Saturday, November 05, 2005


Ok...it has been forever it seems like since I have paid attention to our site. This has been a hard couple of months with lots of ups and downs. In this picture Jesse looks just a little silly but there are many reasons for that. One Jesse actually got to come home on leave. We did not know it until the last minute and he was afraid it would still be taken away cause you really can't count on the army to make plans that stick; therefore, he did not want to tell anyone. As hard as it was to keep it a secret I managed. It helped that I told Bennett cause then if nothing else he could endure the torture of not telling anyone either. Anyway he came home on the Saturday before his family had a big birthday party for Sandy, Katie Booth and Pa Robert on Sunday. So I hid him until Sunday and surprised his family. It was awesome. We had planned to shock my parents at work on monday but one of the other guys let the cat out of the bag so we simi-shocked them at church. It was still great. He has gotten a return date of around Dec 14. So please keep him in your prayers as he gets through the next 5 weeks. 2nd reason for his silliness is that we were at the 1st st. louis cardinals playoff game vs. the astros. We were 6 rows from the field and in a great place. Lastly, he is just so excited to be home and enjoying the night. God is Good!!!!

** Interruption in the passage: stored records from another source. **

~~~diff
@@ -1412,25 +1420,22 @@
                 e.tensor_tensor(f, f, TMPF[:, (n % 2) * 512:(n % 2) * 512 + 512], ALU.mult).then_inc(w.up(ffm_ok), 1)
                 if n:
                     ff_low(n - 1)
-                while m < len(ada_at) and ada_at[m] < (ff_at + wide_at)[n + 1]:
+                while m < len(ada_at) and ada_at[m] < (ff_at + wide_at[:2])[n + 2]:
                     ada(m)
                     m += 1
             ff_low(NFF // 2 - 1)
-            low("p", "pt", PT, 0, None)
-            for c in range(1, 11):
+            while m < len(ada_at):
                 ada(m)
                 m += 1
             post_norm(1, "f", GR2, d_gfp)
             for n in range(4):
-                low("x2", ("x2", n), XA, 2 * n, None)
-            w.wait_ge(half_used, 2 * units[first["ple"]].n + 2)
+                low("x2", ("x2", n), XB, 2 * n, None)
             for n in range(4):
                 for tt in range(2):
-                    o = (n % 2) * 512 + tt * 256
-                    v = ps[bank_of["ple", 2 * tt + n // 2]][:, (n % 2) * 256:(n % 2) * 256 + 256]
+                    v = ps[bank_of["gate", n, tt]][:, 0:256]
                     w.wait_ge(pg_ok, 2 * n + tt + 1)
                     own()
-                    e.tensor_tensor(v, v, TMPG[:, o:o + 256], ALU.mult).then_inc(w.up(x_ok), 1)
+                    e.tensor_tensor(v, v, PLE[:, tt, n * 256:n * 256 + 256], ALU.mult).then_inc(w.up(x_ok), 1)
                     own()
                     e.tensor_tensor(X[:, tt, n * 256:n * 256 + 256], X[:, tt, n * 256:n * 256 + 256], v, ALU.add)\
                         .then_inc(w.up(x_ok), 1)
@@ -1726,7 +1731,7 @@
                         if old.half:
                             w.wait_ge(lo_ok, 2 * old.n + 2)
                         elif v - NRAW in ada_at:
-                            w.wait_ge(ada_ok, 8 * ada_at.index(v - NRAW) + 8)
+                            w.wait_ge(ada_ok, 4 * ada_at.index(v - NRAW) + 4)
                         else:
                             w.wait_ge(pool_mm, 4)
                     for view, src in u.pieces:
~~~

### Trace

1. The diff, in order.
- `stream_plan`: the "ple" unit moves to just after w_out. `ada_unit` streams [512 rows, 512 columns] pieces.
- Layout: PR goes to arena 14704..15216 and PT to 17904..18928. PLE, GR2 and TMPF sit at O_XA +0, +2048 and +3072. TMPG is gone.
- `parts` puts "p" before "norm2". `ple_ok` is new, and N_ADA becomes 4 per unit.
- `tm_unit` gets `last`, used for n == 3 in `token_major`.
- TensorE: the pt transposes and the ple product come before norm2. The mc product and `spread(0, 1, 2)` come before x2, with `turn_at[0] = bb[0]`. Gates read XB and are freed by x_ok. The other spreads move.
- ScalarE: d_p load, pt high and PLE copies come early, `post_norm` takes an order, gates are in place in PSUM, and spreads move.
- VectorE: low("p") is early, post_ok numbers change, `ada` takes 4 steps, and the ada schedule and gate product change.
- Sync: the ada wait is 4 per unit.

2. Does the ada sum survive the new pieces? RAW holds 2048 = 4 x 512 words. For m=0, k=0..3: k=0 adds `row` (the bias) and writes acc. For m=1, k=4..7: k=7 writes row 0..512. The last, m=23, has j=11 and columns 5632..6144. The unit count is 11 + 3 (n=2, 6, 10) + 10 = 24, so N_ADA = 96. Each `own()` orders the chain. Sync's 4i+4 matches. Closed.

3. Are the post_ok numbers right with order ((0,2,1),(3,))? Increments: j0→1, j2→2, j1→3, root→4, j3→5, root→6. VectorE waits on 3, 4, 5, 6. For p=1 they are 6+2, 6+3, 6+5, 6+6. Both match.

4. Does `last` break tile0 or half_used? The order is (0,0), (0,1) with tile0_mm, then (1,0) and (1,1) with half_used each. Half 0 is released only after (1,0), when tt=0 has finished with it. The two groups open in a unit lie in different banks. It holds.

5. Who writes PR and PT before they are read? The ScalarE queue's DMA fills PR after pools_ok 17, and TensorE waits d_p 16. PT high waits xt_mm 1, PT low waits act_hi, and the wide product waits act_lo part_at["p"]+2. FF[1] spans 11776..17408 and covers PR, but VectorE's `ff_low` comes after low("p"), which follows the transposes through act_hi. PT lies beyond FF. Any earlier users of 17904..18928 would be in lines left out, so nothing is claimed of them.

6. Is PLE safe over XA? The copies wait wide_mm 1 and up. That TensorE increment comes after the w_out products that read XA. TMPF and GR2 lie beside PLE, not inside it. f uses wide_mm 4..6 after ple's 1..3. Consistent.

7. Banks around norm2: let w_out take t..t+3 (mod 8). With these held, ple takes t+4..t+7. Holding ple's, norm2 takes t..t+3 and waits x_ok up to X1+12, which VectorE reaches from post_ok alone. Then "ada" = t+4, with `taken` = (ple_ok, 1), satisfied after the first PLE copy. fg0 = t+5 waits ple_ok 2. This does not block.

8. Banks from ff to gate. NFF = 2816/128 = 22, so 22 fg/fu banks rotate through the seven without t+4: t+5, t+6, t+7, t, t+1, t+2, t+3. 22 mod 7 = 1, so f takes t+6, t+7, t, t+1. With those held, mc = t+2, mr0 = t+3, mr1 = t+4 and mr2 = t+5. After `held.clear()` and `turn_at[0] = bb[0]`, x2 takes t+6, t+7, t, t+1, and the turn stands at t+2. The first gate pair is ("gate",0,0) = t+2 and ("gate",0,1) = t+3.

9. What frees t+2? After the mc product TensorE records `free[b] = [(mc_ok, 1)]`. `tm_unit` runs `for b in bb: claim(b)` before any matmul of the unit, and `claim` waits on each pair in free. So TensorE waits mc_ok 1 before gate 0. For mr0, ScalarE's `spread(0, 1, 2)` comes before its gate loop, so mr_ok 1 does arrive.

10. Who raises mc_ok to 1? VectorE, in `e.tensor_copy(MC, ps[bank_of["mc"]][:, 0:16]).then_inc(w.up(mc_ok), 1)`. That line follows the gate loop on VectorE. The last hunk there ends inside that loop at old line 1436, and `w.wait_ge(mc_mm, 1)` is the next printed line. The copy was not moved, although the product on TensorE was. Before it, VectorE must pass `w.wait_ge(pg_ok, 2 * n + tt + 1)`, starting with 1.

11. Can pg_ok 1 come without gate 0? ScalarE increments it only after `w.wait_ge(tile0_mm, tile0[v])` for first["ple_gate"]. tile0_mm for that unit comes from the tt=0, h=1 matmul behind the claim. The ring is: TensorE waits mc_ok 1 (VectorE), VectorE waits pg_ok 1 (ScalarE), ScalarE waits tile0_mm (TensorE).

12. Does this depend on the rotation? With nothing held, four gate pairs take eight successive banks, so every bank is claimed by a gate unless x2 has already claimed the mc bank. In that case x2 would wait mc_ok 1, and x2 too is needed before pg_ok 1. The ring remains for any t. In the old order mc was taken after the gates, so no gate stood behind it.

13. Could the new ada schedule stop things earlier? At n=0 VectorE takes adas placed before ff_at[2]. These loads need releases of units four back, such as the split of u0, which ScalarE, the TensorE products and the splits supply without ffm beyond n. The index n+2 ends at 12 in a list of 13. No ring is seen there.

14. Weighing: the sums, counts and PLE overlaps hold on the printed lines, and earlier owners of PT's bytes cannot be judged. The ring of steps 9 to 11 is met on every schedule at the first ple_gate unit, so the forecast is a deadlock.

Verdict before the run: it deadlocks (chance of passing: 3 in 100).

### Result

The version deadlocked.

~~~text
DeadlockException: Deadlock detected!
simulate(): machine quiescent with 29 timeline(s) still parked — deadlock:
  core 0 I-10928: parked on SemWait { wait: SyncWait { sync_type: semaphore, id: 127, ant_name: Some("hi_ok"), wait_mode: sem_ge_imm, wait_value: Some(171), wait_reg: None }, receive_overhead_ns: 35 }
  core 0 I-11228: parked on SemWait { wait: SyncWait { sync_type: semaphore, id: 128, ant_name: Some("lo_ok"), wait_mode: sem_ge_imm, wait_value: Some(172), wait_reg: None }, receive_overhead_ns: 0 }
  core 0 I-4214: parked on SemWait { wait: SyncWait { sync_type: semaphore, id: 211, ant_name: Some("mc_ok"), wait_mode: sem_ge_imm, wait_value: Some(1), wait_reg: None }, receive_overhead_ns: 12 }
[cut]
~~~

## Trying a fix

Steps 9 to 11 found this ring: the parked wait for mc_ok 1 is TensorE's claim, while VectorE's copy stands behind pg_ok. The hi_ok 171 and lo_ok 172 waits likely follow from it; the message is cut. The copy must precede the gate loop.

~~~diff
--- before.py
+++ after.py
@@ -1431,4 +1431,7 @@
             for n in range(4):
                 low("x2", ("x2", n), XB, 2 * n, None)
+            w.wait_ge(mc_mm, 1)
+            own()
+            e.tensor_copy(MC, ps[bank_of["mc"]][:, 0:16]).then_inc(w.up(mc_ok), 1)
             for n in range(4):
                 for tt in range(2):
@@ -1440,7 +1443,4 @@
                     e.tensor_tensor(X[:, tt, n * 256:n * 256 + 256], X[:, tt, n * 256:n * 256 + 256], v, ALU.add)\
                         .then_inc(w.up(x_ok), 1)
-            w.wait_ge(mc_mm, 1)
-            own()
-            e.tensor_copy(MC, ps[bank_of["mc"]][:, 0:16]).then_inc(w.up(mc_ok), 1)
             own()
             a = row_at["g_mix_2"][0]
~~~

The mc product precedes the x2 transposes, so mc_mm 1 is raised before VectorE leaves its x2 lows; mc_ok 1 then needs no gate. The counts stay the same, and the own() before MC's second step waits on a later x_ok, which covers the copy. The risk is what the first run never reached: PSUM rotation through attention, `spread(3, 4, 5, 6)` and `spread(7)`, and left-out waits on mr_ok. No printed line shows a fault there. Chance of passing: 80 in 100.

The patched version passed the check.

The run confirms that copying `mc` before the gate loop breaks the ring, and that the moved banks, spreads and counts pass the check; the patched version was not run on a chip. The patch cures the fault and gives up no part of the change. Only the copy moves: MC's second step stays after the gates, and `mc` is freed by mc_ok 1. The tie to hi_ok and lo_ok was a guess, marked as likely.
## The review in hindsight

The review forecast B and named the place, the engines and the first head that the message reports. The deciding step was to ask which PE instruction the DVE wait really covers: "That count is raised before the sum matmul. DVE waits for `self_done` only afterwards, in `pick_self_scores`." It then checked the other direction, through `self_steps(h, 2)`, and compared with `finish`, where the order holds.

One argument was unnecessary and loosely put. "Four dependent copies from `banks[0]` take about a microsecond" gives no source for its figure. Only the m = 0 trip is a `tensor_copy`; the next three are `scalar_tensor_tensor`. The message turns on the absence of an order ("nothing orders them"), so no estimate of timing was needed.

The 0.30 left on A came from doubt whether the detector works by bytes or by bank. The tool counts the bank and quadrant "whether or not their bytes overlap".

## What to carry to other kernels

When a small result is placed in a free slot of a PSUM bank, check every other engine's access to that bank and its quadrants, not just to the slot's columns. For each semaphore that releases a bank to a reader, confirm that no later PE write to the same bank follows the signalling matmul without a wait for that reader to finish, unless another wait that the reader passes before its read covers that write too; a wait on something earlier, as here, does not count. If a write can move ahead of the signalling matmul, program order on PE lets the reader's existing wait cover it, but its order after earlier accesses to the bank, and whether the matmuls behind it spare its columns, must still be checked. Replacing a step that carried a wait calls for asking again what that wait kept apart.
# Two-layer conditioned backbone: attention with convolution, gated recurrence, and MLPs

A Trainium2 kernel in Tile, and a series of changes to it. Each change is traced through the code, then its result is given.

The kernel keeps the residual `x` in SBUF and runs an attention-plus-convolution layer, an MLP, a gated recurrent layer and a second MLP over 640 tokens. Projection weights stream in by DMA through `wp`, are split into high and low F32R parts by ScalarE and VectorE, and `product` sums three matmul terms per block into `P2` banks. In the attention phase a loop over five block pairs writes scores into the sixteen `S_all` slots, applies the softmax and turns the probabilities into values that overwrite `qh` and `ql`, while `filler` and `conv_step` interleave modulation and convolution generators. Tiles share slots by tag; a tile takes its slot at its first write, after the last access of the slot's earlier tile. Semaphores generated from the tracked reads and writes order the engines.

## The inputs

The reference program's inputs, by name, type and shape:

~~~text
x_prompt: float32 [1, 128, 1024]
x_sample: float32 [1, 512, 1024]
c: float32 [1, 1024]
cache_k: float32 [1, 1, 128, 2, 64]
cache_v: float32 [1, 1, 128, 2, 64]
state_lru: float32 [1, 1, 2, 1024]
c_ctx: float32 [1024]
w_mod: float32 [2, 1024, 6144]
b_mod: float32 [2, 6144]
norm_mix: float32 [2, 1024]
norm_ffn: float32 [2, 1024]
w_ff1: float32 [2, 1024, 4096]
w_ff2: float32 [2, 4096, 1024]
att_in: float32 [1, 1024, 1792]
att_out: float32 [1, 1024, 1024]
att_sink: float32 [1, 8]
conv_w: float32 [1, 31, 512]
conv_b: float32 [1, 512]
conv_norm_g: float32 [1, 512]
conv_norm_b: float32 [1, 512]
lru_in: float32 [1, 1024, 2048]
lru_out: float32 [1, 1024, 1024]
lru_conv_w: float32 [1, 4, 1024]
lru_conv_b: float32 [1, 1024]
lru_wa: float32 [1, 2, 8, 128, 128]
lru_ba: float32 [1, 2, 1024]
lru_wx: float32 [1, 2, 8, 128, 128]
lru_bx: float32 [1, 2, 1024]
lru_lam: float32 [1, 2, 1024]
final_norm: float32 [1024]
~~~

I also want to thank everyone that has prayed for us (and still is), sent us words of encouragement, and any other gesture of love no matter how big or small! Everyone has been so wonderful. I have never been good at asking for help and it takes alot for me to even admit I need any help but many many of you have jumped in and been there for me whenever I have needed it. I am so independent (almost to a fault) that it has made functioning easy but many other aspects of my life hard. Through out the last 10 almost 11 years of my life God has taught me to turn my worries over to Him and to try not to be such a control freak. My first big lesson in this was the first 4 months of Sandy's life. At this point I had to realize that God had given me a wonderful and beautiful baby that had to have some pretty serious surgery. I remember feeling so out of control and wondering why did I bother trying so hard to be good, respectful, and blah blah blah when I had to endure such grief. Then I realized that one it did no good to worry over it and two God had blessed me with 5 months and I had no choice over the rest. I finally could live with whatever the outcome was and be satified and joyful to have what I have. Thankfully we just celebrated 7 years with that beautiful crazy girl. And then at this time last year I was learning to be a single mom who could not make major decisions cause hopefully one day that single part would be gone. I was not sure how I was going to make it through all of this and then again God smacked me in the face again with my control freak nature. I turned off the news (b/c if you don't know they either lie or don't tell the whole story), I threw myself into my many projects that I have all around me and pretended he was at Grocer's Pride cutting meat. However, as I look back right now as we near the end I also remember the many many nights that I lifted him up to my Lord and Savior and took comfort in the fact that God was in complete control and was very thankful that I was not. Hopefully once Jes gets home I can get him to relay the many amazing stories he has to the few people who take time out to come here. Have a blessed and joyful day and remember to stop being a control freak and worrying about the things you have no control over!!!!